Peggy closes herself in Don’s office to cry about what happened, feeling guilty and distraught about her role in the firings. Don gives her a drink and listens to her, but her lament that people do bad things and then others take the blame at once spurs him to action (in that it seems to indirectly cause him to not give in to Pete’s demands) and plays off of the flashbacks, in which we find out that Don stole the identity of the real Lieutenant Don Draper in Korea, pretty much on a whim, then ignored the shouts of his young brother on the train platform in order to put his old life behind him. The season has been building to this moment, even as we’ve likely been able to fill in most of its details for ourselves, but it’s also the ultimate indictment of the idea of having no ties to anything or anyone. On that train, Don really becomes Don, and he has to cruelly ignore his past to do that. It’s a lesson he learned this time and tries to keep applying to his life, over and over again, even as Rachel’s right: It’s not smart; it’s cowardly.
The dichotomy of almost every character on Mad Men is that the thing that makes them strongest is also the thing that makes them weakest, and that’s perhaps most true for Don. The awesome cool mystique that makes him so fun to watch and such a compelling hero is something that wears off if you have to be around it all of the time. And yet it also makes him a great ad man, capable of putting himself in any situation or any frame of mind, so long as it lands him the sale. “Mr. Campbell… who cares?” is such a triumph because it subverts expectations and lets Don off the hook, free and easy, and yet the rest of the episode is laying in just how much he needs to learn at least some kind of lesson about how his persona and behavior can be so destructive and cruel to the others around him. Paul’s play, after all, name checks someone called “Galt,” which puts one in mind of Bert’s old pal Ayn Rand. And if the season had a sermon of objectivism, it was likely that speech from Bert to Don about how he’s such a great man because he doesn’t worry about others. What we are looking at in that line is both a victory and a defeat, a man who wins, not in the long term, where it would really matter.
I said in my review of the series’ pilot that Mad Men sets up two questions for itself in its first episode—and its first season. The first is “Who is this man?” and while “Nixon Vs. Kennedy” answers that question on a very superficial level—he’s a poor kid who stole another man’s identity!—it only deepens it when it comes to asking which version of Don Draper is his truest self. But the other question I posited was “Why do we want what we want?” And I think even at this early date, Mad Men is already wrestling with a question that will preoccupy it going forward (and especially, mild spoiler, next week): What do we need? The trick of advertising is to take something that we could probably do without—something we want, in other words—and turn it into something that we think we need to keep living. And yet all of these things and products are just hiding the true emptiness and hunger that can loom large when we really start to think about how all of those things are just things.

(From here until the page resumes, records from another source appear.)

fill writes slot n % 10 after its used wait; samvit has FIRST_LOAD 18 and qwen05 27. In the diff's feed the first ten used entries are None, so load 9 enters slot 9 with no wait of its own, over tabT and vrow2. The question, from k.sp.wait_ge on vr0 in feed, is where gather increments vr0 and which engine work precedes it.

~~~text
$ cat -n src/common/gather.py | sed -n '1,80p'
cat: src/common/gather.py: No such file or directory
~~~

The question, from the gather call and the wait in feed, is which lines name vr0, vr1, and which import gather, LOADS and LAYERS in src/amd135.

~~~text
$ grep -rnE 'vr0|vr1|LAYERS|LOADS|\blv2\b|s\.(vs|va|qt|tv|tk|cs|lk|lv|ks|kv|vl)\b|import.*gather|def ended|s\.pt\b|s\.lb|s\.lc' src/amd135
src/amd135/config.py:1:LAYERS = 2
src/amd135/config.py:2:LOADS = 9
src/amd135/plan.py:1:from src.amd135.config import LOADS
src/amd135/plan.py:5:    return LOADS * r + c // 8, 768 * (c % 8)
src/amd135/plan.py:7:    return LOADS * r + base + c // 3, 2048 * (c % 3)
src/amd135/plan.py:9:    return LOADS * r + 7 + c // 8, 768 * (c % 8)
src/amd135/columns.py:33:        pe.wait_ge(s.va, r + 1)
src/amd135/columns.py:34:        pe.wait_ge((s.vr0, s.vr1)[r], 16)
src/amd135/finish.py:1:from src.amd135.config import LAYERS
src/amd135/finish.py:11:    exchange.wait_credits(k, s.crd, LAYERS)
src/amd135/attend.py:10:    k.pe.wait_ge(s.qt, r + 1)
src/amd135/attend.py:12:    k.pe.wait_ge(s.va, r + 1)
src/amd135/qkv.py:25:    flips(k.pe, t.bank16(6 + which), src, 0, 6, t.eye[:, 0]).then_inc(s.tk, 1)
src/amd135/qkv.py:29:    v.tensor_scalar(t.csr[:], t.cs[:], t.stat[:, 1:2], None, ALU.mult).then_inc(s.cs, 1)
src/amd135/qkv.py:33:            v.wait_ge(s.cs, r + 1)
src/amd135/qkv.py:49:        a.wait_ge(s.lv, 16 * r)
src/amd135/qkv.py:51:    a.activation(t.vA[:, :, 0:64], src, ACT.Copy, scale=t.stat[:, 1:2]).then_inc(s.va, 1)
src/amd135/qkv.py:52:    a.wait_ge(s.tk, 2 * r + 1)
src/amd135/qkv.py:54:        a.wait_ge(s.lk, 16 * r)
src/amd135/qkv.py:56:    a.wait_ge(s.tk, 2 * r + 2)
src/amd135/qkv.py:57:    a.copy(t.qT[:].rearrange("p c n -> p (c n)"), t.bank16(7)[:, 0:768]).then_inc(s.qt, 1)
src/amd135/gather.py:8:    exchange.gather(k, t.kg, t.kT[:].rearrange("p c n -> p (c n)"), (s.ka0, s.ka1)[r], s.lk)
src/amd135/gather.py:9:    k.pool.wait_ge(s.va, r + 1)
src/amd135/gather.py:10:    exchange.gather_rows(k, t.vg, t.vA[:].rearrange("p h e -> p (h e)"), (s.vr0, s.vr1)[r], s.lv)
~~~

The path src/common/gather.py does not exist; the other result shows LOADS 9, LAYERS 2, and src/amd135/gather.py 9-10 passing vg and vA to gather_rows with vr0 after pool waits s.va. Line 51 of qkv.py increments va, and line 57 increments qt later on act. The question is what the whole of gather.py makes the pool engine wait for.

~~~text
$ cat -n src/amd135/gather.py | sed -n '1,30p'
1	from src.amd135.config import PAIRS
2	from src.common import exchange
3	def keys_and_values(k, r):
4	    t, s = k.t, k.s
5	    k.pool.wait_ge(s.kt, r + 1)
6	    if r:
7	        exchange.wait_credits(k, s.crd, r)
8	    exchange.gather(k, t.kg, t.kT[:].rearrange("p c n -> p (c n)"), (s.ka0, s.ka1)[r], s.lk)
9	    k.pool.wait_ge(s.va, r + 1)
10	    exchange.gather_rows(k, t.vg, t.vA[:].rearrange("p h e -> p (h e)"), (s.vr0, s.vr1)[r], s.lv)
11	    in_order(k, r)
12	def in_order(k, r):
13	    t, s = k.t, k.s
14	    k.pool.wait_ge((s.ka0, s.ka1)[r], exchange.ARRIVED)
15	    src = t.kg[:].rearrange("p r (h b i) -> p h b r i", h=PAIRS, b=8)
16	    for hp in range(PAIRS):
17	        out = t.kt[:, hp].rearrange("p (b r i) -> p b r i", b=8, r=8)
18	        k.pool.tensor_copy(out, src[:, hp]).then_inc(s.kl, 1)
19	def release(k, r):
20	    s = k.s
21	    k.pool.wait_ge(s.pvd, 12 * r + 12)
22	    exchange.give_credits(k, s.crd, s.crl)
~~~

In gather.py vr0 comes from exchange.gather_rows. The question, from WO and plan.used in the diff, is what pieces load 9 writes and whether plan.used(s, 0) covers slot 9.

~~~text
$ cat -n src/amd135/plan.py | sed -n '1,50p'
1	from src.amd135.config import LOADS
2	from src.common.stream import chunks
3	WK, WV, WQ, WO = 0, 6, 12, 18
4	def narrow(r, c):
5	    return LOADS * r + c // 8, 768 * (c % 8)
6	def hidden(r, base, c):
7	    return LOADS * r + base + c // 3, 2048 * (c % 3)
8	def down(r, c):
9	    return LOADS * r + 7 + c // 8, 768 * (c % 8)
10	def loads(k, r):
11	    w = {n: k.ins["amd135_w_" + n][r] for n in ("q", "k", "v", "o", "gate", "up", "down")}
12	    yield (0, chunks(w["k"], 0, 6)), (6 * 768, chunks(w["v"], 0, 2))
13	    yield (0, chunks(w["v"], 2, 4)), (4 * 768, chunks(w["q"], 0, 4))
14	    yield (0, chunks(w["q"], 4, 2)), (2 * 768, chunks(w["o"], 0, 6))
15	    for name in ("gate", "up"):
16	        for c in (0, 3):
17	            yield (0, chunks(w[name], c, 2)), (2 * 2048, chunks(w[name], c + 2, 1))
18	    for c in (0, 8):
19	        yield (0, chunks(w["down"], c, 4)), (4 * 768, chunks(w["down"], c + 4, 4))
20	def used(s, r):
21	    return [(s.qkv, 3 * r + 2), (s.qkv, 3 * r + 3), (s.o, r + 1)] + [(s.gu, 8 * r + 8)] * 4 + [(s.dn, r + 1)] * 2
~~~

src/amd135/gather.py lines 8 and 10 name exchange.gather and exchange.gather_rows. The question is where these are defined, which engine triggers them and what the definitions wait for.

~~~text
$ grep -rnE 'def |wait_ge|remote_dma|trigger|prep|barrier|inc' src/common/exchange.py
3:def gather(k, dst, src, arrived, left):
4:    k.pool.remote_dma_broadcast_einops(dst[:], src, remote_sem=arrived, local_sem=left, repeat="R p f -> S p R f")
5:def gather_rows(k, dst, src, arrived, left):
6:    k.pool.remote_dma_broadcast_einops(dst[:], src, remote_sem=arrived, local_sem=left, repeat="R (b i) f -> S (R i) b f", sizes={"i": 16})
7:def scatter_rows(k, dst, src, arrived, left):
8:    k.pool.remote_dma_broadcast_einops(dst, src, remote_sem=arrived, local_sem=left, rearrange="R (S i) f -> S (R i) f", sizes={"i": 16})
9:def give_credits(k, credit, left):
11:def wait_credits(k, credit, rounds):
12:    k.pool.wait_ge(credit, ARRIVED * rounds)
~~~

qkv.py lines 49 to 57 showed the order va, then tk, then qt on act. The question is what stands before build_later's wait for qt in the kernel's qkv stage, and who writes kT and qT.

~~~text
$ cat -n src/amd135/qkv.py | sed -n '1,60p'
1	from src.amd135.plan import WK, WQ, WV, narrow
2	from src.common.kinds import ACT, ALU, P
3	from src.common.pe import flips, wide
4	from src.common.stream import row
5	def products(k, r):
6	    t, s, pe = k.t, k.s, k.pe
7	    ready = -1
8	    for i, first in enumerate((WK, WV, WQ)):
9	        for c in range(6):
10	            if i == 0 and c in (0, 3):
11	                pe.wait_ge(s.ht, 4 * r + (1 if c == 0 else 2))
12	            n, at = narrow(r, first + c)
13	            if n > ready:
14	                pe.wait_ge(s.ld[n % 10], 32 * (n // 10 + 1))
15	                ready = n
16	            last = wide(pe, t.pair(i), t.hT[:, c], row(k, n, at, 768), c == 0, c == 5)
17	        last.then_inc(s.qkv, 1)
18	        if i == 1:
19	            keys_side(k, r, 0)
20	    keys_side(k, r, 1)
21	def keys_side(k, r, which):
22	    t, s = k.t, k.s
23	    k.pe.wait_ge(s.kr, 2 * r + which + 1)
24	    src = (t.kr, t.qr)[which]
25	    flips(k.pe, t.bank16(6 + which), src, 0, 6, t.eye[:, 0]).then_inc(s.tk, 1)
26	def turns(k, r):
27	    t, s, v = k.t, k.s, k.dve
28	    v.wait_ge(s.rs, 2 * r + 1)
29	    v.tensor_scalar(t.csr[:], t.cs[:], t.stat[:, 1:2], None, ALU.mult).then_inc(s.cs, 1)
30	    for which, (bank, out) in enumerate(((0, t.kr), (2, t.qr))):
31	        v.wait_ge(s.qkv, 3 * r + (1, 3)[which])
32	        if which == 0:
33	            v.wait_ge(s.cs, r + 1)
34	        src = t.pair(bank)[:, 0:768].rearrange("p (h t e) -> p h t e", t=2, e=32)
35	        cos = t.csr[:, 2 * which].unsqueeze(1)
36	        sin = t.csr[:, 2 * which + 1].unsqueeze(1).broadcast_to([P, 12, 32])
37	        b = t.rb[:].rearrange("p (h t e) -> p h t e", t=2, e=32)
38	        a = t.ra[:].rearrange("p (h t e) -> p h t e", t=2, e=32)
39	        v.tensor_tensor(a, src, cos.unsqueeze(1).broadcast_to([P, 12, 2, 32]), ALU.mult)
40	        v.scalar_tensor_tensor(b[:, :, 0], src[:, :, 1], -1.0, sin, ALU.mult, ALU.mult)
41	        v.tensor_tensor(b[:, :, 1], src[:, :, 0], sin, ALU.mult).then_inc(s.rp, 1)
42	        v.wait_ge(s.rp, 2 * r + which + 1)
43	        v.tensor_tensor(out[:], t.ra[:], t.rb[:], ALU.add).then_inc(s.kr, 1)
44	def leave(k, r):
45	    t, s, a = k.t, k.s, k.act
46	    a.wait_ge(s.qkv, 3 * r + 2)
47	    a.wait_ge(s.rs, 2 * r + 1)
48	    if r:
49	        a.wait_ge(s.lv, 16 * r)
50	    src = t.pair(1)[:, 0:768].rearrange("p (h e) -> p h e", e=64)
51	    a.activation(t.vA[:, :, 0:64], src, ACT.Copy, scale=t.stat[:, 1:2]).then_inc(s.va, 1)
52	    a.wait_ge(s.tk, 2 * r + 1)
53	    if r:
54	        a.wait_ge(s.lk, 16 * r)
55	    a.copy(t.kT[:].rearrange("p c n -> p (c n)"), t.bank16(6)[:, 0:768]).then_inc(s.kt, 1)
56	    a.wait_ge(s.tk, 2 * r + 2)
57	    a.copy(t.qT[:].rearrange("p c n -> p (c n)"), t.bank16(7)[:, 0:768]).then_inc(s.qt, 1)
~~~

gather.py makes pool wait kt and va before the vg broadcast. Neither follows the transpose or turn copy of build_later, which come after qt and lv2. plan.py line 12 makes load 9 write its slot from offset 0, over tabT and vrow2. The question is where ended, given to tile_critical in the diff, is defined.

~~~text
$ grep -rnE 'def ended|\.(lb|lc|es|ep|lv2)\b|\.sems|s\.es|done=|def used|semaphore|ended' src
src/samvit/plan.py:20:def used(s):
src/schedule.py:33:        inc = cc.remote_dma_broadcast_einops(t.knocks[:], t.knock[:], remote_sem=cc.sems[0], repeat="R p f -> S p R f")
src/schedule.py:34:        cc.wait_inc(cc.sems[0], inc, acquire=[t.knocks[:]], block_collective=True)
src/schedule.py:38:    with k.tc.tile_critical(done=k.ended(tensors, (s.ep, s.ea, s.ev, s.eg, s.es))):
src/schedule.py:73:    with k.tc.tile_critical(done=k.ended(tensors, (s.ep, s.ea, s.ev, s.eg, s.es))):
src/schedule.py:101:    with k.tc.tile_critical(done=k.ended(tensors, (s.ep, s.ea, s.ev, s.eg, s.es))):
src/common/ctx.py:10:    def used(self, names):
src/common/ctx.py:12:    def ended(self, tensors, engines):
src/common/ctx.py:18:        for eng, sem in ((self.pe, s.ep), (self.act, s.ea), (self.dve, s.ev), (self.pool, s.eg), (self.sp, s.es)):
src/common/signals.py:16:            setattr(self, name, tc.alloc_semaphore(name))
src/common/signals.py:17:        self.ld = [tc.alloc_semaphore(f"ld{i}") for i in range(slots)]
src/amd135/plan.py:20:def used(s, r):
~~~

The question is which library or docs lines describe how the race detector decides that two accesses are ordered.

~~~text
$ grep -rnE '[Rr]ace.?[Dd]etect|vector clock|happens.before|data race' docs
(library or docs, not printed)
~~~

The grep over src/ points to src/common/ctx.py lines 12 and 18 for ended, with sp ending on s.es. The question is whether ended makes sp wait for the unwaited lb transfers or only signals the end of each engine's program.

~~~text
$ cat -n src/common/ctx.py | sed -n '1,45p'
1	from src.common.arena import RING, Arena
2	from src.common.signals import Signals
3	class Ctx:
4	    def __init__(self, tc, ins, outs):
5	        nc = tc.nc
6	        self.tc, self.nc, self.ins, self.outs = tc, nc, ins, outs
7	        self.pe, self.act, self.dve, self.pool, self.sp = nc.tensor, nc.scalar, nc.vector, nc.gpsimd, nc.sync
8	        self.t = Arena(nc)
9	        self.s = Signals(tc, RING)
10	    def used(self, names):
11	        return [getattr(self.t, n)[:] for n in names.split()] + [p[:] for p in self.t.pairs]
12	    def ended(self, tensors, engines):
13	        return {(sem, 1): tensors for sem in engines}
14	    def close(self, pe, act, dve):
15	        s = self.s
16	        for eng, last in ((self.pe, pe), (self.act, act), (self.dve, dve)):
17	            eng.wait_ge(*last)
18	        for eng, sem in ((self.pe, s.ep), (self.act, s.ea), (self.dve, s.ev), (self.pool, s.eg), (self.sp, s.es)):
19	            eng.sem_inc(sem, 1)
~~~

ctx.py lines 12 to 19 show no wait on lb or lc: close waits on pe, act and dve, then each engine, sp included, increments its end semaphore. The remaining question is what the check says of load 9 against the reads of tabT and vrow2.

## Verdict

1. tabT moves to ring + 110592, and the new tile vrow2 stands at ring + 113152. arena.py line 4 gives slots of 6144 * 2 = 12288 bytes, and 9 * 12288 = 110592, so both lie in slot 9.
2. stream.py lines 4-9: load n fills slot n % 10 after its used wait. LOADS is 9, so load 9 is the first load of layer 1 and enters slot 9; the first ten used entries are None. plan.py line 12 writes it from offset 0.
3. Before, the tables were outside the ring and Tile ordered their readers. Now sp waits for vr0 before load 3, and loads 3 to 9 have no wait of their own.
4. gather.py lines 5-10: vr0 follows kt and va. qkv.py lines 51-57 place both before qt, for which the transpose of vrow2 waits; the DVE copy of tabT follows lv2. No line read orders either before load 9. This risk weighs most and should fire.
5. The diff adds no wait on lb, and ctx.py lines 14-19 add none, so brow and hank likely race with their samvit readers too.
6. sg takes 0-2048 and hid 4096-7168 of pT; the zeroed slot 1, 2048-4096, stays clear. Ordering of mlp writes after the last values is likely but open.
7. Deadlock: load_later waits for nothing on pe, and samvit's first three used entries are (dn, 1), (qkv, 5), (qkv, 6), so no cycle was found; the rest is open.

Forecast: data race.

The divide in almost all great stories is between what a character wants—what their immediate goal is—and what they need—what will make them a better person or solve their internal dilemmas or what have you. We’re all yearning for some sort of answer to a secret we didn’t know we were carrying around with us, so this speaks to us on a fundamental level. When it comes to Don Draper in this episode, though, what he wants is not to be exposed and run out of town on a rail (or arrested). And he gets that, because of a terrific story turn and a great piece of dialogue from an old man who really would care that little about the “truth.” But what he needs is far more complicated and far trickier to pin down. He thinks he needs freedom, the ability to run away from anything that he bumps up against, be it a childhood that was too painful to remember or a sniveling co-worker who’s somehow discovered his carefully manufactured self. And yet what he needs is to face up to the falseness of his own image, to the product he calls himself he’s selling to the world. He needs to turn away from the pretty brunette and look out the train window at the very real pain he’s causing with this one little lie that will spiral into a million others. But he can’t, and he won’t, and trains are stuck on rails, carrying us forward intractably to the place we always knew we were going anyway.
- I always forget before watching this episode that Paul Kinsey and Joan Holloway slept together. I think that my brain just willfully scrubs that fact every time, because it doesn’t want to believe it to be true.
- It must be said that Elisabeth Moss’ fat suit has been pretty poor all season long, but it looks particularly fake in this episode and especially in HD. You can almost see the seams.
- I talked last week about how the plotting to bring Pete into possession of the box Adam sent Don was particularly elegant, but the plotting is equally elegant in bringing Don into a situation where he’ll keep his job despite having his secret exposed. I can’t imagine Roger being as blasé about finding out Don’s whole persona was a lie.
- The episode really does spend an enormous amount of time—particularly for an episode carrying this much plot weight—at the election night party. I rather love it for that, even if that stuff is mostly pushed aside in favor of the Don plot once it’s over. It’s a great way for old secrets to come out and others to be created.
- What gets Hildy to jump into Harry’s arms is the news that Ohio has gone for Nixon. C’mon, Hildy. Have a little self-respect!
- Sally gets very excited to see people doing math on TV. Betty, bored, explains to her that they’re figuring out who the president is going to be.
- Paul’s play is just about the worst thing I’ve ever heard. I think there’s a reason his writing career has yet to take off.
Spoiling Cooper (Do not read if you haven’t seen the entirety of the series):
- And yet there Paul is, in season five, trying to pitch Harry on a Star Trek spec script! Some dreams die hard, don’t they?
- Man, watching Peggy drink all of that alcohol this season, knowing that she’s pregnant, is really doing a number on me.
- Bert saves Don’s ass here, but he’s there to deliver the final judgment when Don is fired at the end of season six. Do good work for Bert, and he pretty much doesn’t care what you do or who you are. Fuck up, and he will rain down his fury upon you, in a genteel, gentlemanly fashion.